BEGIN
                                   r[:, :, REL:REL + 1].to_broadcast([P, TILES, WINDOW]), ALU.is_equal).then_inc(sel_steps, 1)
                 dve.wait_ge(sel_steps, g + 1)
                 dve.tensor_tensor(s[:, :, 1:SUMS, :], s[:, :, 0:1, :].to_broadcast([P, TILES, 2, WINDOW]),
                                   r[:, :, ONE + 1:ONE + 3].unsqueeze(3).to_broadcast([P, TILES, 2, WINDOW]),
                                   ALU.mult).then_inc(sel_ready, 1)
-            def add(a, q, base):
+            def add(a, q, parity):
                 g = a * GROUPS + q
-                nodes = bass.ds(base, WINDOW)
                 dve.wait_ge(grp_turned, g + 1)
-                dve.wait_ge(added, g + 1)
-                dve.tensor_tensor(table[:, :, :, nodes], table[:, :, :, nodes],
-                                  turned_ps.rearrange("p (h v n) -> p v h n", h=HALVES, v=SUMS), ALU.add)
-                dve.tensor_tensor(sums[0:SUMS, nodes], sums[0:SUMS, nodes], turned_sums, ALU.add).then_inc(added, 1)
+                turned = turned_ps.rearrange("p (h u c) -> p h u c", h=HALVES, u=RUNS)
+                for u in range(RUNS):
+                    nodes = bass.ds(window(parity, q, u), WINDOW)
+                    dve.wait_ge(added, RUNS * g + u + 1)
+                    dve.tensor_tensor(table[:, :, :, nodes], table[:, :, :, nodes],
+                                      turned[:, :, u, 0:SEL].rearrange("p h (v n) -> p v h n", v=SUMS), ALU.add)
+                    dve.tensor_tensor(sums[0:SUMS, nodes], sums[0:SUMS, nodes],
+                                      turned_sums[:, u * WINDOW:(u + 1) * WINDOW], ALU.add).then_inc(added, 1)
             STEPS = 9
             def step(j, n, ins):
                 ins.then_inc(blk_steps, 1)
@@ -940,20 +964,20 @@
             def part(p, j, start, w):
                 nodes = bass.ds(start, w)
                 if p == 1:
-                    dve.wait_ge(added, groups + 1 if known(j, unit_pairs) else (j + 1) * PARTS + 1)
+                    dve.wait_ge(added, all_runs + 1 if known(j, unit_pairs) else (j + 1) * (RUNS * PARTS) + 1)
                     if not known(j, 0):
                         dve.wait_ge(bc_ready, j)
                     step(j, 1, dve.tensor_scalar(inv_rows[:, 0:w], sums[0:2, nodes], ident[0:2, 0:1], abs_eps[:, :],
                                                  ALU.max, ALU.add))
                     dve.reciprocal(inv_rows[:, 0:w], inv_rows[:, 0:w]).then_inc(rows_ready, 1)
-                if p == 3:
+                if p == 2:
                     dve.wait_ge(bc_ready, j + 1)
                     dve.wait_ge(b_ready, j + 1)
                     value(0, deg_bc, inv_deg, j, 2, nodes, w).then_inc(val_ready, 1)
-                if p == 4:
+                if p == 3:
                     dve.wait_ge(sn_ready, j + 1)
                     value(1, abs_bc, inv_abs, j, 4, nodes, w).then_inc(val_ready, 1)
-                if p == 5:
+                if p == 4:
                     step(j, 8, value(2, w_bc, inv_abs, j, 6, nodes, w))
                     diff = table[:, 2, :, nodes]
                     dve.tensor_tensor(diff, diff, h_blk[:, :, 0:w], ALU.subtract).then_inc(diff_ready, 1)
END
TASK DIRECTIONS:
Please retype, without any change, the line containing "value(0, deg_bc, inv_deg, j, 2, nodes, w).then_inc(val_ready, 1)" and every line after it to the end of the entries above, and only those.

ANSWER SECTION:
                     value(0, deg_bc, inv_deg, j, 2, nodes, w).then_inc(val_ready, 1)
-                if p == 4:
+                if p == 3:
                     dve.wait_ge(sn_ready, j + 1)
                     value(1, abs_bc, inv_abs, j, 4, nodes, w).then_inc(val_ready, 1)
-                if p == 5:
+                if p == 4:
                     step(j, 8, value(2, w_bc, inv_abs, j, 6, nodes, w))
                     diff = table[:, 2, :, nodes]
                     dve.tensor_tensor(diff, diff, h_blk[:, :, 0:w], ALU.subtract).then_inc(diff_ready, 1)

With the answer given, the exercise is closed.